‘D——n Sir Arthur Custer!’ said the master of the house. ‘Here, Oakley, get out of this! I must see him.’

Oakley got out, and Sir Arthur was ushered in. Sir Arthur looked at his host queerly, and then with much care shut the door.

‘I say, Lock,’ he said, putting his silk hat on the table, ‘it seems to me we’re in a devil of a hole.’

‘Indeed!’ said Simon Lock cautiously.

‘Yes,’ Sir Arthur insisted. ‘Of course I’m sure that when you asked me to join you in this Princesse affair——’

‘You will pardon me, Sir Arthur,’ said Lock, stopping him very politely and formally, ‘I did not ask you to join me. It was yourself who suggested that.’

‘Ah, well!’ said Sir Arthur, with a little less assurance, ‘we won’t quarrel about that. At any rate, I understood from you that we were in for a deuced good thing.’
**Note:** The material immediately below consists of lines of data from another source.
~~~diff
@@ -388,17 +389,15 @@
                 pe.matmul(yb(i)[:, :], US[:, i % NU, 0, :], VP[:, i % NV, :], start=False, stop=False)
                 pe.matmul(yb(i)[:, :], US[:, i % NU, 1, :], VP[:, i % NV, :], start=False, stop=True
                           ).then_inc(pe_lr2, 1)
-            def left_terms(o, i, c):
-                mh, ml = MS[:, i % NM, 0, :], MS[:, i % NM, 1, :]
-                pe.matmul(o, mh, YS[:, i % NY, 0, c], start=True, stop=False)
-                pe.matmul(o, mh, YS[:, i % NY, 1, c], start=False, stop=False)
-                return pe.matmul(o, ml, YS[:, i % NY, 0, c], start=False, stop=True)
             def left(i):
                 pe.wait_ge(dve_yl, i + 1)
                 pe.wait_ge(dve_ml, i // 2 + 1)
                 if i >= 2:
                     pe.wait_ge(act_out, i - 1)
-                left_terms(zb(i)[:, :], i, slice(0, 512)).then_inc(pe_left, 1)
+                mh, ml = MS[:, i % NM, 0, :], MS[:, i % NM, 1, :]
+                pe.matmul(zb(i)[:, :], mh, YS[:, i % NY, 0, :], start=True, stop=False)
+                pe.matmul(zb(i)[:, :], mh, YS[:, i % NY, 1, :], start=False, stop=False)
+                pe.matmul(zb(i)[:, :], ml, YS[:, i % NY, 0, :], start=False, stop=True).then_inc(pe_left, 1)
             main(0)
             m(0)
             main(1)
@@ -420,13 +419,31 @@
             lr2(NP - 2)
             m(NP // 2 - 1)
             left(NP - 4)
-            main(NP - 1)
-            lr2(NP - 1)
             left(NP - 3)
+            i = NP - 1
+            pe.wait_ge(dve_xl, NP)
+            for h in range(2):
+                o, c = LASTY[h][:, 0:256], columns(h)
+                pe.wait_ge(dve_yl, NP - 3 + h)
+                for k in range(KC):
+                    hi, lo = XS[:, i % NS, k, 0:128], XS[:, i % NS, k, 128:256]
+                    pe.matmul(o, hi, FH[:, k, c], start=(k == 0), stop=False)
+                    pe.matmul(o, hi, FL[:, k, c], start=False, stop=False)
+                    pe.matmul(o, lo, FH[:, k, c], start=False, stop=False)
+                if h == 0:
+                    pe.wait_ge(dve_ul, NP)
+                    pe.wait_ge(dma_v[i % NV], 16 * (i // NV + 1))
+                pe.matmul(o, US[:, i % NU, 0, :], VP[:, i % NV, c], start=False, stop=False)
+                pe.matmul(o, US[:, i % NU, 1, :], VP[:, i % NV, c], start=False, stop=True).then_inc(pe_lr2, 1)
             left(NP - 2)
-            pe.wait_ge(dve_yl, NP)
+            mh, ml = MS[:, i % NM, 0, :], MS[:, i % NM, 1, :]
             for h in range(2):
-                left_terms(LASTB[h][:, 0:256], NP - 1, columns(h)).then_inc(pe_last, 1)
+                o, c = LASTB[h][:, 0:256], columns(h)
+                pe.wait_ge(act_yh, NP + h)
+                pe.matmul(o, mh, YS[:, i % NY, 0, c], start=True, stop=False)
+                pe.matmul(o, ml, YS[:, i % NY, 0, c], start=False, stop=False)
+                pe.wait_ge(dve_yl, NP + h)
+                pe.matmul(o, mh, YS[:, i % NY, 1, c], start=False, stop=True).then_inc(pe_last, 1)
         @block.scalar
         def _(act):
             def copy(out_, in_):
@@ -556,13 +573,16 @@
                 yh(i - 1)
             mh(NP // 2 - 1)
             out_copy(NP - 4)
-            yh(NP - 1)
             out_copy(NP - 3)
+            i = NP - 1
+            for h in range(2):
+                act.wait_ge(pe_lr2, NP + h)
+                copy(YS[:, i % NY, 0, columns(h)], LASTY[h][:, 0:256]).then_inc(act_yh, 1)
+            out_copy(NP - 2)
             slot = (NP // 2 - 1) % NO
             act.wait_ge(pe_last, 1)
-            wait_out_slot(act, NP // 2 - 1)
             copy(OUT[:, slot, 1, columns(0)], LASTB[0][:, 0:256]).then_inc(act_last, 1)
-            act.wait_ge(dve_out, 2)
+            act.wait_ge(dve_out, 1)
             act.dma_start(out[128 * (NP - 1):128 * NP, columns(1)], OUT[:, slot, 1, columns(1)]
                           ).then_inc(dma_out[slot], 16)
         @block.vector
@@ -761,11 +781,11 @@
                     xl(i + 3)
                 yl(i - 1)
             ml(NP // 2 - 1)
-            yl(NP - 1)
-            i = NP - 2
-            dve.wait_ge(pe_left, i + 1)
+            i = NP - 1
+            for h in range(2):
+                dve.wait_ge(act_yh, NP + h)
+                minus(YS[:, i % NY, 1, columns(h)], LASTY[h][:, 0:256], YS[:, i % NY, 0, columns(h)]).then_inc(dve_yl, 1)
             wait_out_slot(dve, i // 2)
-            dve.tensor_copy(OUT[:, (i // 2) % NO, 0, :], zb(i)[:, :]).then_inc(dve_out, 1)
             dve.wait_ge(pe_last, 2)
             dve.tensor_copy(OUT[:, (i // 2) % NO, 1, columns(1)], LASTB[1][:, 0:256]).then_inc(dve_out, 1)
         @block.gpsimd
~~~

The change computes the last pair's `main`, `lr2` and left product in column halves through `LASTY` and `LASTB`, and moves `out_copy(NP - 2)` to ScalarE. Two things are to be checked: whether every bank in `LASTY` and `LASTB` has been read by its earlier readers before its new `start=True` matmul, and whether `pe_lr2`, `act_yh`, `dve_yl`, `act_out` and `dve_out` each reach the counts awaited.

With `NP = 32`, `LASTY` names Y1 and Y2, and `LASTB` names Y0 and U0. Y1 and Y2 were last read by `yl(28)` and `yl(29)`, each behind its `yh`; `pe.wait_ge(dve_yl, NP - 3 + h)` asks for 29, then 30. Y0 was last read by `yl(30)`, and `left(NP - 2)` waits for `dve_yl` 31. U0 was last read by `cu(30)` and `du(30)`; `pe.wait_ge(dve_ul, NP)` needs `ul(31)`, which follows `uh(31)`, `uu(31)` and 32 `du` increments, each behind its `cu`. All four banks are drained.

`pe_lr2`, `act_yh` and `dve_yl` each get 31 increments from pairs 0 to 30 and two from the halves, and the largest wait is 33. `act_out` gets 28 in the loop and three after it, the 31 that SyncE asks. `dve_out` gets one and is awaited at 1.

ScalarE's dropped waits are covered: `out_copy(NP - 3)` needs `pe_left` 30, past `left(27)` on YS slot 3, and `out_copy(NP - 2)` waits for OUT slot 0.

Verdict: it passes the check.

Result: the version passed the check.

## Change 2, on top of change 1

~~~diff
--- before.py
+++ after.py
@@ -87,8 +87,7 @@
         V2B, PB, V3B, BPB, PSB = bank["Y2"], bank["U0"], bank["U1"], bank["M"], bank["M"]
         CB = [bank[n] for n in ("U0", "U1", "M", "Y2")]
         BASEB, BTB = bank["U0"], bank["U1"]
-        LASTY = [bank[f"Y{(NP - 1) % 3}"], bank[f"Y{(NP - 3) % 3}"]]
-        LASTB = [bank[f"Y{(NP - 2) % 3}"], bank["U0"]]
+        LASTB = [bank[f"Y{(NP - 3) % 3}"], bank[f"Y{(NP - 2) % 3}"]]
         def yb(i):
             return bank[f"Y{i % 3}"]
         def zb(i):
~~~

‘That is so,’ Lock returned. ‘By the way, sit down, Sir Arthur, and remain calm.’

‘Am I not calm?’ asked the member of Parliament, whose pomposity was unaccustomed to be trifled with.
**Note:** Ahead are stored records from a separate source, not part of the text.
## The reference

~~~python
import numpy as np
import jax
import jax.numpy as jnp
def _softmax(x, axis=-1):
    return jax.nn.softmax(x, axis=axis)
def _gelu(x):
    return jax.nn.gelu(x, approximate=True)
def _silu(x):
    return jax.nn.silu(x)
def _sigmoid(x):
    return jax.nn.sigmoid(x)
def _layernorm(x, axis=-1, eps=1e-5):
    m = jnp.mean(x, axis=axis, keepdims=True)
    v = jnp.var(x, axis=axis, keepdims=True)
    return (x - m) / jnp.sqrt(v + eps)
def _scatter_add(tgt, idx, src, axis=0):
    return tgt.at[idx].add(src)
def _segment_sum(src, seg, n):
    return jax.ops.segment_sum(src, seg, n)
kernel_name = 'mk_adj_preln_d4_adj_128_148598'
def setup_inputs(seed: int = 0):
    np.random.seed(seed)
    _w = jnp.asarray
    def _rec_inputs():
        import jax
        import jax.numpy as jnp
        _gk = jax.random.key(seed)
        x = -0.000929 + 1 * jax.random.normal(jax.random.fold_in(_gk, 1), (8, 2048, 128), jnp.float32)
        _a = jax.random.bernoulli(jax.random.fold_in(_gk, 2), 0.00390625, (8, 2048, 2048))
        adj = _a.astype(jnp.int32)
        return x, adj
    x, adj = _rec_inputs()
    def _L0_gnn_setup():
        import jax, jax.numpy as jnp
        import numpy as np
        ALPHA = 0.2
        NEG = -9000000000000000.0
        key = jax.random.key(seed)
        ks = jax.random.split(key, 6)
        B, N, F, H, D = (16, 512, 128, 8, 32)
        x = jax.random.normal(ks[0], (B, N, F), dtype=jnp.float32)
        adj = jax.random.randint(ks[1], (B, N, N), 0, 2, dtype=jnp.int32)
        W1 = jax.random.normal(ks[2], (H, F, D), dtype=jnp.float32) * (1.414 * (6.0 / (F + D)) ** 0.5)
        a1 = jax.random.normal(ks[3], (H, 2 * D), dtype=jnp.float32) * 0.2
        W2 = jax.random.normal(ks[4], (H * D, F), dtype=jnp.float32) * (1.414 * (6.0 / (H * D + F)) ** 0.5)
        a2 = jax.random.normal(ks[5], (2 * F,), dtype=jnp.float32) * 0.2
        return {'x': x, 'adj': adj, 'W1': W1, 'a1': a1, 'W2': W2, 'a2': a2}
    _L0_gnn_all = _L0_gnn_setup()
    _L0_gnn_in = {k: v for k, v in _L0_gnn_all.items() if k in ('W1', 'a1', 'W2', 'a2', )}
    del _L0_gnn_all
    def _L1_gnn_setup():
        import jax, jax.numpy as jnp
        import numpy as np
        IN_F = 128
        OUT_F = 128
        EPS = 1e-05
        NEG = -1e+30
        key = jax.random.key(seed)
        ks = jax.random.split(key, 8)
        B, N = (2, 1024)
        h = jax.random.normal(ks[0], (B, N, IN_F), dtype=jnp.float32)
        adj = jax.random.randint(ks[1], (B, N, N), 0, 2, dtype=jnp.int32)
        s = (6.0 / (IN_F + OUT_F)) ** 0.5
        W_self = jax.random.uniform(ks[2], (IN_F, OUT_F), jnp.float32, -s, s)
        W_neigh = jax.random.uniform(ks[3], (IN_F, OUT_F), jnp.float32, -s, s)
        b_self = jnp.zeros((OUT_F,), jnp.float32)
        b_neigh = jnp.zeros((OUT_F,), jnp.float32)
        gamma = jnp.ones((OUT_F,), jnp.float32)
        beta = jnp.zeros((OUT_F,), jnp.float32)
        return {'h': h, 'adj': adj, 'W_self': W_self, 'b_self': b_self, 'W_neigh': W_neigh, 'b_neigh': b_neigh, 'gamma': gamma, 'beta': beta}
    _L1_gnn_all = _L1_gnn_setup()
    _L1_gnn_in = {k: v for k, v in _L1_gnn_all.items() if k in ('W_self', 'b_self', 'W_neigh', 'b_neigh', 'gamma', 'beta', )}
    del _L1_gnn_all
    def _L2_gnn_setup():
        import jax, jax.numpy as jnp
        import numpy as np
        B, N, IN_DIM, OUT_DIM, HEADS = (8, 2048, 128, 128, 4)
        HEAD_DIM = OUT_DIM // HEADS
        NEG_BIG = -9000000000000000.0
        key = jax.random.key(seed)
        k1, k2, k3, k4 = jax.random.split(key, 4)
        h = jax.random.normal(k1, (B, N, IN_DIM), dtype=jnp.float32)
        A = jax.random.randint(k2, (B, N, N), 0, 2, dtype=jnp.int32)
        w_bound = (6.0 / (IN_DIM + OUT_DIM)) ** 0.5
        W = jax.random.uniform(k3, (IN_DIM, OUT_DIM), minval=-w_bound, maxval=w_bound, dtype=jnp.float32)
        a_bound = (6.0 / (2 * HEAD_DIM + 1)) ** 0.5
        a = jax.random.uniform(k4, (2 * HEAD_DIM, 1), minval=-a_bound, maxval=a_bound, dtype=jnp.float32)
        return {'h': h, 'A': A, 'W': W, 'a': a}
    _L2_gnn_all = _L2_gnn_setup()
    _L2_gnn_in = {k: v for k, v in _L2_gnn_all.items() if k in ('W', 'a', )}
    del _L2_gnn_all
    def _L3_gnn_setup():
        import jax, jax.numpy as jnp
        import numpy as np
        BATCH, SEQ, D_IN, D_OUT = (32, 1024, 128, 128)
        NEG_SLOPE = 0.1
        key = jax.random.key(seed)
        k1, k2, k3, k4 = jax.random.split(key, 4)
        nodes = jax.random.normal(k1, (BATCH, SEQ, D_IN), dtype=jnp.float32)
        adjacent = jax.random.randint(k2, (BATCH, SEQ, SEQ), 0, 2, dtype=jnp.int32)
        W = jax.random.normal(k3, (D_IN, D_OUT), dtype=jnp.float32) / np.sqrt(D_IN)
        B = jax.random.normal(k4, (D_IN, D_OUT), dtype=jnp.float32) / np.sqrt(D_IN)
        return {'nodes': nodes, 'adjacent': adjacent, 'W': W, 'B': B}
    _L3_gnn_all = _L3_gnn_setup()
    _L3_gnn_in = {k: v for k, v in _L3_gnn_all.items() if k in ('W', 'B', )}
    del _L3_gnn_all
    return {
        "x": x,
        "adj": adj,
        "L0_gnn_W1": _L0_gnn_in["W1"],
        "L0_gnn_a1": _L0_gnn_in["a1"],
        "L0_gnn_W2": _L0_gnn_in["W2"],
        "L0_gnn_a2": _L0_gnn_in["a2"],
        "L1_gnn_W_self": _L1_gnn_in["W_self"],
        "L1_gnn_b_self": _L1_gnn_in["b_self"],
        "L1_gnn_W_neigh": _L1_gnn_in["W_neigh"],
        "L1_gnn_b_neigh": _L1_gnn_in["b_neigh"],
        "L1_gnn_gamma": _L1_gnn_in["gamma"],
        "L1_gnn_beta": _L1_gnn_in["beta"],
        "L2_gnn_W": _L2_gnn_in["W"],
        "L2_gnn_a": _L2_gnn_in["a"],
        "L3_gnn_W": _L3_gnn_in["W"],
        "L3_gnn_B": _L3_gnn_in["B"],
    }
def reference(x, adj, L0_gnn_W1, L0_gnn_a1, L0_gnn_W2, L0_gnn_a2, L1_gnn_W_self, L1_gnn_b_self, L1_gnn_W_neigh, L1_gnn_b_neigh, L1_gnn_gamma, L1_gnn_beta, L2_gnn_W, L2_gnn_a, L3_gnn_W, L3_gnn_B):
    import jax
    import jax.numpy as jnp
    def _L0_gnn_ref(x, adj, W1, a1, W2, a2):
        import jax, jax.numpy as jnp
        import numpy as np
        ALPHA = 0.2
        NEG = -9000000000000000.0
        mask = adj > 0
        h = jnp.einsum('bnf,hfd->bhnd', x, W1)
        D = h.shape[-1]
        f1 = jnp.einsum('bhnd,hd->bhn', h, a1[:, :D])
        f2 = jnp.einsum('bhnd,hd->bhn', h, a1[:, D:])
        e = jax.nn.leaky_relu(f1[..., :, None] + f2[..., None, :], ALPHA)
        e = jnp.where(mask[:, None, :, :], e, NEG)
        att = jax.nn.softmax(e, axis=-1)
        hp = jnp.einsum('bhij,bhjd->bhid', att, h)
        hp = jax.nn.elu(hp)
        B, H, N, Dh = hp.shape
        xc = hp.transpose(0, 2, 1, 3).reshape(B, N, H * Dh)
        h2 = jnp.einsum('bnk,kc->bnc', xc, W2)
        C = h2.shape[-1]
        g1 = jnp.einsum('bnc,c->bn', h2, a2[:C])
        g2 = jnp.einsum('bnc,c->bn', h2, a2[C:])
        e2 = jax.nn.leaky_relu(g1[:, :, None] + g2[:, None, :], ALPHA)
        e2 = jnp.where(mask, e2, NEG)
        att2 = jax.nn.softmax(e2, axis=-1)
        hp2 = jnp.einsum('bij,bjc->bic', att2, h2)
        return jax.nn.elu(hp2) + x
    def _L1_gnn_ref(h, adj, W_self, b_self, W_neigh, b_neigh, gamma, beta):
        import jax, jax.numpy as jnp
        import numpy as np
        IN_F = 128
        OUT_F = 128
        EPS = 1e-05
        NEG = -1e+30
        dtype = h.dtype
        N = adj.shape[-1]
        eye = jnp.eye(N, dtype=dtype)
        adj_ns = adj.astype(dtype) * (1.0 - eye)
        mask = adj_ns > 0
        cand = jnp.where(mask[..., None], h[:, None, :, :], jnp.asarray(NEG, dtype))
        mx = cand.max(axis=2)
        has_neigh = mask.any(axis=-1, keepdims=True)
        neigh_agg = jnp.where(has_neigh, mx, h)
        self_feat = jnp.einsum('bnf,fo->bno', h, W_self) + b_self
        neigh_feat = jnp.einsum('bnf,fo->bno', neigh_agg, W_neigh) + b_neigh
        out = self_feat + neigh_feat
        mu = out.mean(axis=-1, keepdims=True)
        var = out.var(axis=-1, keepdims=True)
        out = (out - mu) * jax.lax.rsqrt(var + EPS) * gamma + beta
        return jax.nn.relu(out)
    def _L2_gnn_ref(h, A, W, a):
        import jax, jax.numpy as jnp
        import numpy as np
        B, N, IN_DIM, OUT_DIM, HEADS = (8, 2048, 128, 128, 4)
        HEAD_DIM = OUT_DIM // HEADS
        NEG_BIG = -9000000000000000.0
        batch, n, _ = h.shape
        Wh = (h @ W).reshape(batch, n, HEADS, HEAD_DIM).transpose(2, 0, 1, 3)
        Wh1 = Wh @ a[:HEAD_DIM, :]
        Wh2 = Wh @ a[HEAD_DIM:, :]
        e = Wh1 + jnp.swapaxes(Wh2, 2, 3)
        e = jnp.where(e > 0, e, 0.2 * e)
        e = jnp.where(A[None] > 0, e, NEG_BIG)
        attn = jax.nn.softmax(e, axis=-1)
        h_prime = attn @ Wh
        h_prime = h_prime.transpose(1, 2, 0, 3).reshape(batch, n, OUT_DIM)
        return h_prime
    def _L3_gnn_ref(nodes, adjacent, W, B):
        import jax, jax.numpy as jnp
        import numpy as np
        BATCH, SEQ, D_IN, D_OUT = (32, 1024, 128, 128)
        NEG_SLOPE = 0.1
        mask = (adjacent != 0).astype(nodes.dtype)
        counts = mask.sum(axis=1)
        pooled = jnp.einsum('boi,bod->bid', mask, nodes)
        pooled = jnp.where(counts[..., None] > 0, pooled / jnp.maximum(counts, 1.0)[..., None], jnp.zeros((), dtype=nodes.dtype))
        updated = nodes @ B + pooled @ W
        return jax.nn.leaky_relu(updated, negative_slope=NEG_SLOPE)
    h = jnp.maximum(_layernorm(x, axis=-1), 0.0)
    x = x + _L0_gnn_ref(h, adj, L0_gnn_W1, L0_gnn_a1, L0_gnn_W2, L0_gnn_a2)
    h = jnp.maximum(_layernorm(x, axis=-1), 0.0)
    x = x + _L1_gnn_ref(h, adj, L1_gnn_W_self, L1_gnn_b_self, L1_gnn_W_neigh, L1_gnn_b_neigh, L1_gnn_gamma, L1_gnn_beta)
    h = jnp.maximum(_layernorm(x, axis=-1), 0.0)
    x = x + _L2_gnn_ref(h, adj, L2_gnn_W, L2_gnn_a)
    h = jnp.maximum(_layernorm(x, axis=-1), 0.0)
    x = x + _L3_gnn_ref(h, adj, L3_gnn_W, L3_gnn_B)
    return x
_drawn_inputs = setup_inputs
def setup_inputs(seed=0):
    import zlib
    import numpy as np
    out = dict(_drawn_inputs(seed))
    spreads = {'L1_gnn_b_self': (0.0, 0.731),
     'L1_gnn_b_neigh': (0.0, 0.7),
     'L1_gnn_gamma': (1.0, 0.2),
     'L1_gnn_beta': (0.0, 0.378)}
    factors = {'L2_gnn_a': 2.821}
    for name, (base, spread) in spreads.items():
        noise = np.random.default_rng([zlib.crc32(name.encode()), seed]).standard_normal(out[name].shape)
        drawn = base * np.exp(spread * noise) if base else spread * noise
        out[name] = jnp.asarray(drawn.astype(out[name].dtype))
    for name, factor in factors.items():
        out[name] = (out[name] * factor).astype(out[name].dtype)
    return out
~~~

‘Certainly you are calm. I merely ask you to remain so. Now to come to the business in hand. I said, you remind me, that we were in for a good thing. So we were. But some secret force has been working against us. If I could unmask that secret force all would be well, for I could then bring pressure to bear that would effectually—— You understand?’